I'm sipping "winter tea" from my Christmas house teapot. I'm baking banana bread, washing the dishes, doing the laundry, and soon I'll pay the bills. Tomorrow I will compose the Christmas letter, after knocking myself out decorating today. Yes, it's the day after Thanksgiving, and I'm getting geared up for what has become one of the most secularized holidays of the year. Frankly, I can understand why some so-called Christian cults decide not to celebrate these things.

Let me be Scrooge for a moment and remind us all that Christmas (the date) is never mentioned in Scripture. And those who have studied the signs of the times much deeper than I have, have determined that Jesus' birth probably took place in the spring. We have the early Catholic church to thank for lining up our current Christmas celebration with the pagan festival of lights. For good reason, of course. The pagans were not wanting to give up their holidays, so why not just overlay a Christian meaning to them?
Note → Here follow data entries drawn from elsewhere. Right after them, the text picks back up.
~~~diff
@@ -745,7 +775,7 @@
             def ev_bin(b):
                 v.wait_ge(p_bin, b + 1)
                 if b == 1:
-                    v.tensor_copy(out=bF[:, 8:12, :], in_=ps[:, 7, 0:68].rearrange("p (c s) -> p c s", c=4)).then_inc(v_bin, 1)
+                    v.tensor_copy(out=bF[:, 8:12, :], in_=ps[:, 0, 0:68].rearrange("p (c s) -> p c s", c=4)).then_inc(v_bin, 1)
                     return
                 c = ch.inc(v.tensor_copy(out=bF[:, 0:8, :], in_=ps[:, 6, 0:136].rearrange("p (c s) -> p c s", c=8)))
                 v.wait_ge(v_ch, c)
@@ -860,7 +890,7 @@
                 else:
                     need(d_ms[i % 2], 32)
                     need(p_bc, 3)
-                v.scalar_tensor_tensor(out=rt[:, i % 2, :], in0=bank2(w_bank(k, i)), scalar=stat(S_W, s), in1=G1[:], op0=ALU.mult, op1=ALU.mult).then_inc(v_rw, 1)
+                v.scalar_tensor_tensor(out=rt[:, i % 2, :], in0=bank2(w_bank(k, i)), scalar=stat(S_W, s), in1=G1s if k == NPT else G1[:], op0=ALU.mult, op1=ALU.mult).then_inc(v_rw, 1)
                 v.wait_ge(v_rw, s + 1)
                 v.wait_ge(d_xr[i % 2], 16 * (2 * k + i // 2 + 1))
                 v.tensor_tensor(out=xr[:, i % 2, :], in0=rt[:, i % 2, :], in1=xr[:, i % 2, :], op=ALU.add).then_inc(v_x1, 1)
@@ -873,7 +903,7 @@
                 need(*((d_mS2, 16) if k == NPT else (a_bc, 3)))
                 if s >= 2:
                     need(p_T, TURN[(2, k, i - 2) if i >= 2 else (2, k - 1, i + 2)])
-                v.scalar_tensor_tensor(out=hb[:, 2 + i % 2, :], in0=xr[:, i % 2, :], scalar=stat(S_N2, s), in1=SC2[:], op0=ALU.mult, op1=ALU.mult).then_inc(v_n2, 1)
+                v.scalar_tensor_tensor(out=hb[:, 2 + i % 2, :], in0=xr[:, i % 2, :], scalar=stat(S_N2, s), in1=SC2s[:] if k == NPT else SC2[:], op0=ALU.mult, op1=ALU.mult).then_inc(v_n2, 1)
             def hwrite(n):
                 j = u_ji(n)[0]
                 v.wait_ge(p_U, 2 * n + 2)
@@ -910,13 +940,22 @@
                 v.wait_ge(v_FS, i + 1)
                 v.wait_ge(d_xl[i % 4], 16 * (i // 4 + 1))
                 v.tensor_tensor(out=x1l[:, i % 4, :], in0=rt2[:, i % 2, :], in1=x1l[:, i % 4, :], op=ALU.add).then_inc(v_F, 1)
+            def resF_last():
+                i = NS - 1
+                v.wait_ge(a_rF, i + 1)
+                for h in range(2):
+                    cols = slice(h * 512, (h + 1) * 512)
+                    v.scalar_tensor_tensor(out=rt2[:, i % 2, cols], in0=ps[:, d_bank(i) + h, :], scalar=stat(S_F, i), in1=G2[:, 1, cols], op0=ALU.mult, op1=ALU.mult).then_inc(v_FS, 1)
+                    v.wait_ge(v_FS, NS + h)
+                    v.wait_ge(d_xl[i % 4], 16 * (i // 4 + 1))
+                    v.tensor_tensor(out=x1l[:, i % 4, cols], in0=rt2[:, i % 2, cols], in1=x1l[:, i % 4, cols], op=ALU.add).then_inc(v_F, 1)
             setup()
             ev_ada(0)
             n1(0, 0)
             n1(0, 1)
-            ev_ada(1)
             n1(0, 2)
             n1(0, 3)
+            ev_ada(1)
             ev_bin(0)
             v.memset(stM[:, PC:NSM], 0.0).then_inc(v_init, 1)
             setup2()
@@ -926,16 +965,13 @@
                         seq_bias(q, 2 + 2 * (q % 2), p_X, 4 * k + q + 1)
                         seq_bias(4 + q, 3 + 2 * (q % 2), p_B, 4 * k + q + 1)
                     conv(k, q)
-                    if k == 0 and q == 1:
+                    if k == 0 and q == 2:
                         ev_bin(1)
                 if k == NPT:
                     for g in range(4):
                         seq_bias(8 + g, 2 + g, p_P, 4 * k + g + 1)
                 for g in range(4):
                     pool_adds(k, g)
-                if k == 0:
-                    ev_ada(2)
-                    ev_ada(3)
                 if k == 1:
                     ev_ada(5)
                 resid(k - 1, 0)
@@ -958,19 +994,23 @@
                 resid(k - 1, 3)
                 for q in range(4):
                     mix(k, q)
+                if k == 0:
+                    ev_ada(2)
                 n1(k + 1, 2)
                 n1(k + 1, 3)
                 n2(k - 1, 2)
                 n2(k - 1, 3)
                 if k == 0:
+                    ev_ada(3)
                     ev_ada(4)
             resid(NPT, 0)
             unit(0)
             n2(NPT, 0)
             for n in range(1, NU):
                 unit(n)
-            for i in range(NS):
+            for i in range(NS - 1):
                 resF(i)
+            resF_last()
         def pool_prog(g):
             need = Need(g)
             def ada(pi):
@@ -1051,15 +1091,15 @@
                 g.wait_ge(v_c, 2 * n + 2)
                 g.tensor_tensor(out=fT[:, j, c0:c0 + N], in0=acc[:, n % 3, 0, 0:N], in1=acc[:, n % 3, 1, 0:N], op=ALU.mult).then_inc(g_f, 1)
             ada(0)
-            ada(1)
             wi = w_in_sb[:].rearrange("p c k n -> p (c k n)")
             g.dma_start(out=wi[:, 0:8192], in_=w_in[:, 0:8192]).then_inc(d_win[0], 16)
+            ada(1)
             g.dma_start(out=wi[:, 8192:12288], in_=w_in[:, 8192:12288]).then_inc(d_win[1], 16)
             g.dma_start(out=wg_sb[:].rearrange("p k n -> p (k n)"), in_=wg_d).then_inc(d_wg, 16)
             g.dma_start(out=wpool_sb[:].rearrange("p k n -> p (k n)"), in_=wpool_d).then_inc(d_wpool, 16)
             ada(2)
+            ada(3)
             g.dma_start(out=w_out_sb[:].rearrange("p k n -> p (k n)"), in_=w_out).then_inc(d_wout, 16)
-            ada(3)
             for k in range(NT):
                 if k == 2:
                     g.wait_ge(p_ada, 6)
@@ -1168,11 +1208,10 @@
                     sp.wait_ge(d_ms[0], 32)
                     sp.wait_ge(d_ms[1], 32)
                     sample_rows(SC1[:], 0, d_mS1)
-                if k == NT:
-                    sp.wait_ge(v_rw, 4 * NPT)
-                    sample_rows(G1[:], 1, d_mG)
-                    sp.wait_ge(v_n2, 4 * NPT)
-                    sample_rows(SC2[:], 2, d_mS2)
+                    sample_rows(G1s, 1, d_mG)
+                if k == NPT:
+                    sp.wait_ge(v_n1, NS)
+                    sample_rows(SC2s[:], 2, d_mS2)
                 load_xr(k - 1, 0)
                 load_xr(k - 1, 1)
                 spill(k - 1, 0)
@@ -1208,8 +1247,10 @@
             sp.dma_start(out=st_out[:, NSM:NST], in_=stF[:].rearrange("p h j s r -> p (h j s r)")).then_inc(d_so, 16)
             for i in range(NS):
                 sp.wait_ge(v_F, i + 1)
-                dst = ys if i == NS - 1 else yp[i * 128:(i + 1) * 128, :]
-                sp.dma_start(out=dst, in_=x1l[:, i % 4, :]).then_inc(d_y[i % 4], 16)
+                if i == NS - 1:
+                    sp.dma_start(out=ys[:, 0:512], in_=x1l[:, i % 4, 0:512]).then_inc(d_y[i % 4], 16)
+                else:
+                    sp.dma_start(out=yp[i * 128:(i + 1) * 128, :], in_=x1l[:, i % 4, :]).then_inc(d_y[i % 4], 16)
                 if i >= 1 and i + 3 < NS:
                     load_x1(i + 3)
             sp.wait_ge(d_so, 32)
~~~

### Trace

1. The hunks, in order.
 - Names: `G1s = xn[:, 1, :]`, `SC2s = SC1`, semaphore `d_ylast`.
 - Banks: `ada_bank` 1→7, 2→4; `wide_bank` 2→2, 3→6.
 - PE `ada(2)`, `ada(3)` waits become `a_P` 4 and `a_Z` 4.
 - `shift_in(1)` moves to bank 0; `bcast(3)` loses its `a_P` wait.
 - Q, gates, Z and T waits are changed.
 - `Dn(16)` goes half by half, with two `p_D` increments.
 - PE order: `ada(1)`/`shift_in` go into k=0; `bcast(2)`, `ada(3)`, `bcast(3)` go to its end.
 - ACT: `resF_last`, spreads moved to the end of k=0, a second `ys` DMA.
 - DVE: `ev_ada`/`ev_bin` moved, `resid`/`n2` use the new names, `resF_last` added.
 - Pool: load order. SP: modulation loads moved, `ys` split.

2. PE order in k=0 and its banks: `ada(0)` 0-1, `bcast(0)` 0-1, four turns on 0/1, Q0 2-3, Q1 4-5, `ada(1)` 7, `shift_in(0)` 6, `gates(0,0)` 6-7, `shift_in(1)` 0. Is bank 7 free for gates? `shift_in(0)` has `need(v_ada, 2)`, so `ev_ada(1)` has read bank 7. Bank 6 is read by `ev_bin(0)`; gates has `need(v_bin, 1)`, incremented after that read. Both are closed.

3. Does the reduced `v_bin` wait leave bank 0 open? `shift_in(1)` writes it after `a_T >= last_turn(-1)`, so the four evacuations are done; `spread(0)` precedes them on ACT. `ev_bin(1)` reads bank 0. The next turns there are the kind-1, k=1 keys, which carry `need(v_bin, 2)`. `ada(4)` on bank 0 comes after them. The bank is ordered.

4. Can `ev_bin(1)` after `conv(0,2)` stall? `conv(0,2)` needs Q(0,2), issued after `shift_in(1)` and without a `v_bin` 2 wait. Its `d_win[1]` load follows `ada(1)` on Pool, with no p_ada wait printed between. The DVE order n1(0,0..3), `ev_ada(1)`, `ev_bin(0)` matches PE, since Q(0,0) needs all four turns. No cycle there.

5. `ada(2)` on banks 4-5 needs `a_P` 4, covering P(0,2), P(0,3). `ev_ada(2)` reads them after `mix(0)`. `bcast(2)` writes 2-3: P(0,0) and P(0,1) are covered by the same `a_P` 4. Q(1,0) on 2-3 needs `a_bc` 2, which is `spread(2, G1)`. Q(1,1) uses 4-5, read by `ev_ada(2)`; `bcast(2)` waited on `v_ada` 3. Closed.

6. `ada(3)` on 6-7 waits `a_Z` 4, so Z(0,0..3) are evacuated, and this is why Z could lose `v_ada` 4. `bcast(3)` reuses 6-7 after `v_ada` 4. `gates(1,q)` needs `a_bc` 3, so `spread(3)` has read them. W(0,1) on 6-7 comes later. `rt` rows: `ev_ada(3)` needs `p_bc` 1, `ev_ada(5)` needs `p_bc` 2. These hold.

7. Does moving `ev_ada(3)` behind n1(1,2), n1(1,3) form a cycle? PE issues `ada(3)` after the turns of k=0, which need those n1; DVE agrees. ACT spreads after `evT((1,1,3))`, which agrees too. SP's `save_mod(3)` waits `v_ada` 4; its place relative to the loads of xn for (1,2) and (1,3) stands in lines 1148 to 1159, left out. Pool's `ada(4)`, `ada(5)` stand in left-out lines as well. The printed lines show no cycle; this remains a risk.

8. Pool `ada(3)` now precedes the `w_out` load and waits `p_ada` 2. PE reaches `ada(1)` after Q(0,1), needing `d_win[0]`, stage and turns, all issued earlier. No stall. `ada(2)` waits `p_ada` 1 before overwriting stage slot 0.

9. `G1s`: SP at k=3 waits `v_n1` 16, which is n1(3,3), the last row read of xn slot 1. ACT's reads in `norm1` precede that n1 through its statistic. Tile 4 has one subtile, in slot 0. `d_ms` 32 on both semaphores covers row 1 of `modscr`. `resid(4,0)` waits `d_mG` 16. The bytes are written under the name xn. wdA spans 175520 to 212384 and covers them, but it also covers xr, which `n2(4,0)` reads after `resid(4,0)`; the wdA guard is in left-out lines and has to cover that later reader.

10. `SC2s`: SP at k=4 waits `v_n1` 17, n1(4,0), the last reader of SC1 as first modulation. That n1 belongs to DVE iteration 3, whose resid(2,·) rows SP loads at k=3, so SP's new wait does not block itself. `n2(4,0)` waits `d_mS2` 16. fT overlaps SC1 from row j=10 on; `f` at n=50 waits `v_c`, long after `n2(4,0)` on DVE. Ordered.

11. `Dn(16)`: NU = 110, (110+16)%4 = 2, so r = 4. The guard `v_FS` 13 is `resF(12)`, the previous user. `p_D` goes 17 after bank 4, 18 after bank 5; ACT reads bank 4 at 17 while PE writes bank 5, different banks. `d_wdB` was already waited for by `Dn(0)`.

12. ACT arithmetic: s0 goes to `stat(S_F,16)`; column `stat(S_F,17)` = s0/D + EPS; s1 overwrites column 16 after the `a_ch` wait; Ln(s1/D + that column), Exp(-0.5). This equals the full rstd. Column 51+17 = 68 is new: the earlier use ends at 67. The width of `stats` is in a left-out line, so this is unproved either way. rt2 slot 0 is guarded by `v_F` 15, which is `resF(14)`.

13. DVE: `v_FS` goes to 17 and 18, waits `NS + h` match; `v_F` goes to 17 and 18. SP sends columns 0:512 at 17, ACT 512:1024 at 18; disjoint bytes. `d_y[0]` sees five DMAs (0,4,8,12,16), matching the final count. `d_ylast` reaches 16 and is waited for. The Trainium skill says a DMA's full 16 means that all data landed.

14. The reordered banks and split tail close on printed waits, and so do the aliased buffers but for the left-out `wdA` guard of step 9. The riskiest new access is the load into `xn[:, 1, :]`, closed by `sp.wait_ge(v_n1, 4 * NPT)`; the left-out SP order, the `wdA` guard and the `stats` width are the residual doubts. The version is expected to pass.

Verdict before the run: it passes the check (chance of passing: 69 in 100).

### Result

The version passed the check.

After all Jesus IS the light of the world.

I'm sad that Thanksgiving gets no more than a shelf space in any store. We go straight from the totally pagan Halloween, to a quickly slipping Christmas -- buried in buying, complete with signs and TV specials touting "the true meaning of Christmas." We have ceased to be a thankful nation. A thankful people. And me -- a thankful person. We want to head from candy to gifts, with little thought to thankfulness in between.
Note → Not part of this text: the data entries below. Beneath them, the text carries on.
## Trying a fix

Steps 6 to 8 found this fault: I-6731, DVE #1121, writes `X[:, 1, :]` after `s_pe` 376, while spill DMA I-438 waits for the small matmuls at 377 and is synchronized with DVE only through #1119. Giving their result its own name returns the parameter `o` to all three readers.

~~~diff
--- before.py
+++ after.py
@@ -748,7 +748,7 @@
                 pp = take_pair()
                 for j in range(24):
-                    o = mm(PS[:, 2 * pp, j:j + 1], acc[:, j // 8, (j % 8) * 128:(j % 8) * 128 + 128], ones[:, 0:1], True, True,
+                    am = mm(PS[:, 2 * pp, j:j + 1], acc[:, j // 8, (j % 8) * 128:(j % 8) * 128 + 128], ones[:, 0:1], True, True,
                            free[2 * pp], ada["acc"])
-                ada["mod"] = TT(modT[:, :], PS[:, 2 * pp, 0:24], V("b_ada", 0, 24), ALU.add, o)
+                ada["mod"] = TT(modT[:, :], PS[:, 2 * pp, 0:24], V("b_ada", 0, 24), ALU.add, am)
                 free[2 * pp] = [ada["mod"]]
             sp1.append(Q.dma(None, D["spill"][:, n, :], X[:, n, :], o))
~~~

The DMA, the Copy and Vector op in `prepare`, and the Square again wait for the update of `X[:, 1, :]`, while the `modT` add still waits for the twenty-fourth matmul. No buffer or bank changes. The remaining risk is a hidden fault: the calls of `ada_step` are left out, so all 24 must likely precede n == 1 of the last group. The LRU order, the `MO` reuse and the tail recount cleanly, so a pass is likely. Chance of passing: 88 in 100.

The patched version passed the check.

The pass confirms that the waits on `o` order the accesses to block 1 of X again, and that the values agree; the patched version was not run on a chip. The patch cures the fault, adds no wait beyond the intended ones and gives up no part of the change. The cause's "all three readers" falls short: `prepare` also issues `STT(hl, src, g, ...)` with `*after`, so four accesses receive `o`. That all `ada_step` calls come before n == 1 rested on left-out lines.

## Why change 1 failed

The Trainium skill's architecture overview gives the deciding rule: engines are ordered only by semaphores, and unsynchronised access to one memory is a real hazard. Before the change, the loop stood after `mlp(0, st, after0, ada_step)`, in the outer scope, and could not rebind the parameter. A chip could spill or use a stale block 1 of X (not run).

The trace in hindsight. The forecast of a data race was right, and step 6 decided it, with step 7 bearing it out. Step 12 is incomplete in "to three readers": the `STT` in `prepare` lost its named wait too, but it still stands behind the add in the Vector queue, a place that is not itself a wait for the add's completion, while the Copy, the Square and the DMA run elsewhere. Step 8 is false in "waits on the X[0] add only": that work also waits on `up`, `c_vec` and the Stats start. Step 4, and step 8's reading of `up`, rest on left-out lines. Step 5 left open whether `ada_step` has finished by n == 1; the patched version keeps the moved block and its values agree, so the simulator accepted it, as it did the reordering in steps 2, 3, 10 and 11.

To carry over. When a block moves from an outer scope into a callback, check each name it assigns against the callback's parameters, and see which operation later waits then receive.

This is an exercise in preaching to myself. I'm every bit as guilty (except for the fact that I have nixed Halloween for several years). It will take concerted effort to not succumb to all the commercialization. I will have to take time out each day to remind myself that Christians celebrate Christmas because of God's gift of grace and mercy bundled up in the baby Jesus.

Christians don't celebrate Muslim holidays. Nor buddhist, nor shinto, etc etc. Why then, have we allowed our Savior to be secularized and his birth overshadowed by elves, trees, blow-up snowmen, and "holiday" greetings? I'd ask the question: couldn't we just keep Him to ourselves? That sounds foolish. We don't keep Jesus to ourselves because we are supposed to share the gospel. How do we do this when everyone around us is celebrating a holiday that has totally lost its significance spiritually?
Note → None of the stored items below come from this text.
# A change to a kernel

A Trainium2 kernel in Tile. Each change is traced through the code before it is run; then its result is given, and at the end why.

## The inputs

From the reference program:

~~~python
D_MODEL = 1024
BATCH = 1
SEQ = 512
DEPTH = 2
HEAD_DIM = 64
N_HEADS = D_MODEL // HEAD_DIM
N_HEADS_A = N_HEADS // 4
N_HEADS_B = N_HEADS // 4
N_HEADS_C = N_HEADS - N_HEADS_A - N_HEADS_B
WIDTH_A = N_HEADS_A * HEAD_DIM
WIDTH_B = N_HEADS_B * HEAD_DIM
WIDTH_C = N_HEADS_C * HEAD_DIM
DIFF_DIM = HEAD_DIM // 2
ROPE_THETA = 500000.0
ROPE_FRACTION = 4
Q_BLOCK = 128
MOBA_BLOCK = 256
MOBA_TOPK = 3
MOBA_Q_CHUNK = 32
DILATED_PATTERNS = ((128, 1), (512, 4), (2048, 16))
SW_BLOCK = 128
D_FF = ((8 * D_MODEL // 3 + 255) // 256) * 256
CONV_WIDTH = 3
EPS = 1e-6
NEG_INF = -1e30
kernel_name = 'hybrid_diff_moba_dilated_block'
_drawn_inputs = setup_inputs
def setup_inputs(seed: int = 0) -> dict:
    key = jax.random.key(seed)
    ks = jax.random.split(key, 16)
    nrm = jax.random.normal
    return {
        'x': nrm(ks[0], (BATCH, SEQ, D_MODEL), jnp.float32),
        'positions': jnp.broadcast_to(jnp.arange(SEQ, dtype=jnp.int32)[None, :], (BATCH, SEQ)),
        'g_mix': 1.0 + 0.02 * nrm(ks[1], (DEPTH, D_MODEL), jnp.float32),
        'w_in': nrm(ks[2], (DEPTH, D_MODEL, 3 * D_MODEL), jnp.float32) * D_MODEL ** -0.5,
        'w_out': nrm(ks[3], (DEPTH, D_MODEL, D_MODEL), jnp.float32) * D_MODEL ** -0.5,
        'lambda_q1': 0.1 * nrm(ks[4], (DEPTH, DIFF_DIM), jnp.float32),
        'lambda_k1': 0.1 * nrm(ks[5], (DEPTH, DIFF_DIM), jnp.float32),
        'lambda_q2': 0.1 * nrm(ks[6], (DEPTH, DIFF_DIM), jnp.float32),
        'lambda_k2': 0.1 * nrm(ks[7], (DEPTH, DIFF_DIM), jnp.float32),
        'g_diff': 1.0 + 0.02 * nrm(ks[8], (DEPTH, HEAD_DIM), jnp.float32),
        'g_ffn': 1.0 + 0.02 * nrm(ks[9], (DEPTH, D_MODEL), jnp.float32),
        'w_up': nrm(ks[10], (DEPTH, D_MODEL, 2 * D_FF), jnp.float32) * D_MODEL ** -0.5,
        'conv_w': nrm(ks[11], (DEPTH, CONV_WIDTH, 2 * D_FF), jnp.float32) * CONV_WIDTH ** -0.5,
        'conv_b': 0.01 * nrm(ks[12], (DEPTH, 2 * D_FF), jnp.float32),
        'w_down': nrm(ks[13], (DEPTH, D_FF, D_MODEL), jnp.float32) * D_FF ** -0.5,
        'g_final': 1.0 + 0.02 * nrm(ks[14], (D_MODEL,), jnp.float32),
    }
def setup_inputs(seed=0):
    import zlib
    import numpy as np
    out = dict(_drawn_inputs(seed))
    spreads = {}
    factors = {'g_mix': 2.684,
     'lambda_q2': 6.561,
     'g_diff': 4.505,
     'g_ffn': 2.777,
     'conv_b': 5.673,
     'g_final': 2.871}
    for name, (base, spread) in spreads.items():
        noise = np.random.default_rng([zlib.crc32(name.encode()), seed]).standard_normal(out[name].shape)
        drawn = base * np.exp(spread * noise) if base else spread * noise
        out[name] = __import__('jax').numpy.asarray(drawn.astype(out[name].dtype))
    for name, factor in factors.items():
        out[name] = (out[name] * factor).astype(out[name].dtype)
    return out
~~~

Okay, maybe some little things:
1-when the well-meaning checkout person says "Happy Holidays" return with "Merry Christmas!"
2-Bake some cookies for your neighbors in the shape of a star, a tree, an angel, a heart, and a bell. Attach the Christmas story in the form of a 3x5 card telling of the significance of each symbol. If you need the story and symbolism, let me know.
3-Reinstate that quaint practice of Christmas carolling around the neighborhood.
4-Also, spend some time thinking about what the world would be like if we had not been given the gift of Jesus. Wow - too mind boggling to even write.

So what will I do today? Yep, I'll get out the tree, because it is a symbol of eternity. And I'll light it, as a symbol of Jesus being the light of the world. And I will have nativities all over the house, because THAT is what Christmas is about.

Wednesday, November 09, 2005

Nudge, Nudge. Wink, Wink.

My last blog was about not having blogged in a long time, so what do I do for an encore? Britany was kind enough to remind me that I hadn't blogged in a while. And I just got an email from a friend in England yesterday who said she was going to reinstate her blog, so ... I should get rolling off my blog.

I like using the blog as a journal, but then I'm opening myself up to the world, and someone is liable to get hurt! Me? You?

This past weekend, I was allowed to attend -- via the generosity of my employer -- the National Media Prayer Breakfast in Hollywood. It is put on by MasterMedia, a group that seeks to befriend Hollywood in the name of Jesus. It was quite encouraging to actually PRAY at the prayer breakfast!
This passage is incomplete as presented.